New Jersey had 910 new cases, pushing the total to 159,608, with 113 new deaths for a total of 11,634, Governor Phil Murphy reported.
California reported 2,992 new cases, for a total of 106,878, and added 88 deaths, with the fatality count at 4,156.
Pennsylvania reported 680 new cases, for a total of 71,415, and 73 new deaths, to total 5,537, the state health department said.
Florida’s cases rose 1.7% to 55,424 and deaths rose to 2,447, the health department said.
Greece Allows More Flights from Mid-June (3:30 p.m. NY)
Greece will allow visitors from more nations, including the U.S. and U.K., to arrive at Athens and Thessaloniki airports starting June 15, the Foreign Ministry said. After July 1, flights can land at all Greek airports.
The government will use the European Union Aviation Safety Agency’s list of airports to determine testing for arriving passengers. If travel originates at an airport not on the affected-area list, then visitors are subject to random tests, the Foreign Ministry said.
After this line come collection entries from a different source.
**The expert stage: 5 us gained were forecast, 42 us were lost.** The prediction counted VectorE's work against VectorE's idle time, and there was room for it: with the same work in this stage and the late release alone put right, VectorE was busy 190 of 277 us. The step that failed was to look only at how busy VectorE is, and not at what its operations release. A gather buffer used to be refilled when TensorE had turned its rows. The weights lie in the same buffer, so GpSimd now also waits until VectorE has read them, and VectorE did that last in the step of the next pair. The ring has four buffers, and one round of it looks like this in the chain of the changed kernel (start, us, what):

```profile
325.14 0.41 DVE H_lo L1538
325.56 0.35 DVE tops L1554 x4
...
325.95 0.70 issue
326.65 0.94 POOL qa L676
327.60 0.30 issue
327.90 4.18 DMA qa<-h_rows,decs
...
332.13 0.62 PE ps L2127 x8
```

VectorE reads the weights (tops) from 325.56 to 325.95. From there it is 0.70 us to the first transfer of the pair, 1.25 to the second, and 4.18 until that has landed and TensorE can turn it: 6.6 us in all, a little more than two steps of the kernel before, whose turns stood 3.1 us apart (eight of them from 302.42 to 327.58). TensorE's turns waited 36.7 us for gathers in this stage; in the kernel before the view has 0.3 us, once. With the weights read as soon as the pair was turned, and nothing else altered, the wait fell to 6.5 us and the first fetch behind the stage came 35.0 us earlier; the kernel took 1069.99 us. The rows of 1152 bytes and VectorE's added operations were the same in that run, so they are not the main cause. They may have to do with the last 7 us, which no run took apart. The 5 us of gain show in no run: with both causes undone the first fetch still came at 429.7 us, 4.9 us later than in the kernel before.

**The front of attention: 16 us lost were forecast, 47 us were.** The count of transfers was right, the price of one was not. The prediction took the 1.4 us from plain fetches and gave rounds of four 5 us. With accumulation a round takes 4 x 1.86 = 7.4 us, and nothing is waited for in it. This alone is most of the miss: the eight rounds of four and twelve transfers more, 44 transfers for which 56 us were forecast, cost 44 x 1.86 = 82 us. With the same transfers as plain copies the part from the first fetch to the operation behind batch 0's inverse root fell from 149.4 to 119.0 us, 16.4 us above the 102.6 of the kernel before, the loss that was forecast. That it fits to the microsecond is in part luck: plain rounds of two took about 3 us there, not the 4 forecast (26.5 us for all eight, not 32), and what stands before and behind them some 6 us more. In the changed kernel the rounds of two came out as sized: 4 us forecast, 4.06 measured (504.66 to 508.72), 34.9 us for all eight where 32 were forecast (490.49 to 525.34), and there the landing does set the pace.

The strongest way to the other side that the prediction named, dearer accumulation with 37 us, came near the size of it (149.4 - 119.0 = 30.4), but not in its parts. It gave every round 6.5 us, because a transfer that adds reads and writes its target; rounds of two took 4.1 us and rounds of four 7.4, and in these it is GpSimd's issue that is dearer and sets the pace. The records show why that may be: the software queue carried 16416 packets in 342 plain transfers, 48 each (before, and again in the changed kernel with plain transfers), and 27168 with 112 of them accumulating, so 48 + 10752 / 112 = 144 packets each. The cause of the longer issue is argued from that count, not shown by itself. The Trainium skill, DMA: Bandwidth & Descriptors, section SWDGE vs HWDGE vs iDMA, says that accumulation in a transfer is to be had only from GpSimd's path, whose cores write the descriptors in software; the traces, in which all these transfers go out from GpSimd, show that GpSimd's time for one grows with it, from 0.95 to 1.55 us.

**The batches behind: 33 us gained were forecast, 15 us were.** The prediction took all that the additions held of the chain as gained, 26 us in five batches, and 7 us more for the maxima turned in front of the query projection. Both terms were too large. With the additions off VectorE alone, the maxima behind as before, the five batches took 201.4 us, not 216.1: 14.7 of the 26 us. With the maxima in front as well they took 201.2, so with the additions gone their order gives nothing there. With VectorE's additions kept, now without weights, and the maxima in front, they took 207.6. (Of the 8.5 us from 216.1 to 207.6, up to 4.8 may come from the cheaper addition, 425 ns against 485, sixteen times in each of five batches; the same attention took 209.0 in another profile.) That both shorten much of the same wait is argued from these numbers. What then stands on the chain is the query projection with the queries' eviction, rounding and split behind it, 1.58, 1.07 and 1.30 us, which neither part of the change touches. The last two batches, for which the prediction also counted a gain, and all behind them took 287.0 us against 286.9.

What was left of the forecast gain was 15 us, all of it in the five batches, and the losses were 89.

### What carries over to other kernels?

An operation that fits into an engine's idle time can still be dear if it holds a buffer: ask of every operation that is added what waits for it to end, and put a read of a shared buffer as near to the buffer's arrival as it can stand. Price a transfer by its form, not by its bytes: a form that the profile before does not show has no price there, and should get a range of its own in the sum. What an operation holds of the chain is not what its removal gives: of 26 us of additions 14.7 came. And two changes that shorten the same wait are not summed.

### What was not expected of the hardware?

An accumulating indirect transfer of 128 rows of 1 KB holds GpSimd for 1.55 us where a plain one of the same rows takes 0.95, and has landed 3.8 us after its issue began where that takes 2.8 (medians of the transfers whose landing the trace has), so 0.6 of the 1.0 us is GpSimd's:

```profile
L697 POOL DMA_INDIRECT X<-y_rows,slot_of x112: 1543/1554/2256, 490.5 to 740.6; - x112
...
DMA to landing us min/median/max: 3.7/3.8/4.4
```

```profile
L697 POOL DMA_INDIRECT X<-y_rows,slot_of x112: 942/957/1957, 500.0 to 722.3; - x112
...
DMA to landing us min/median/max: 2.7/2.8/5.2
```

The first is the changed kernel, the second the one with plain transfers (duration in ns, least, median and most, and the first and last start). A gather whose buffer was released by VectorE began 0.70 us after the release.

If the journey begins at an airport on the EASA list, then visitors who test negative will self-quarantine for seven days and if positive will be under supervised quarantine for 14 days.
Greece will reopen borders with Albania, Bulgaria and North Macedonia on June 15, the Foreign Ministry said with visitors subject to random tests. Arrivals by sea will begin July 1.
French Cases Inch Higher (2:10 p.m. NY)
France reported 57 new deaths, raising the total to 28,771, based on hospital data, with reporting of nursing-home fatalities delayed to Tuesday. New cases climbed by 1,828, or 0.8%, to 225,898.
FDA Authorizes Siemens Antibody Test (2:10 p.m. NY)
Siemens Healthineers AG received U.S. Food and Drug Administration emergency use authorization for a coronavirus antibody test, used to identify recent or prior infection in humans. The company had expected the test to be available by late May and aims to produce more than 50 million tests a month starting in June.
Italy Cases on Declining Trend (12:01 pm NY)
Italy reported 416 new cases, up from 516 a day earlier, confirming a declining trend as the total reached 232,664. Total deaths rose to 33,340. The government confirmed plans to allow travel between regions starting June 3 even as some regional governors opposed letting people from the hard-hit Lombardy region move freely.
India to Ease Lockdown in Stages (8:52 a.m. NY)
India announced a phased lifting of the nationwide lockdown by allowing malls, restaurants and places of worship to open from June 8, the interior ministry said in a statement.
The country, which had enforced sweeping and strict stay-at-home orders from March 25, will limit the stringent rules to areas that have a large number of active cases. Authorities will decide to open schools and colleges in July, while international air travel will resume in the final phase. The exit plan comes even as India has been unable to flatten its curve despite the restrictions which have left its already troubled economy in deep disrepair.
EU Urges U.S. to Reconsider WHO Decision (8:24 a.m. NY)
The European Union called on the U.S. to reconsider its decision to terminate its relationship with the World Health Organization, which President Donald Trump has accused of being too deferential to China.
“Global cooperation and solidarity through multilateral efforts are the only effective and viable avenues to win this battle the world is facing,” according to a joint statement Saturday from European Commission President Ursula von der Leyen and the bloc’s chief foreign envoy, Josep Borrell. “We urge the U.S. to reconsider its announced decision.”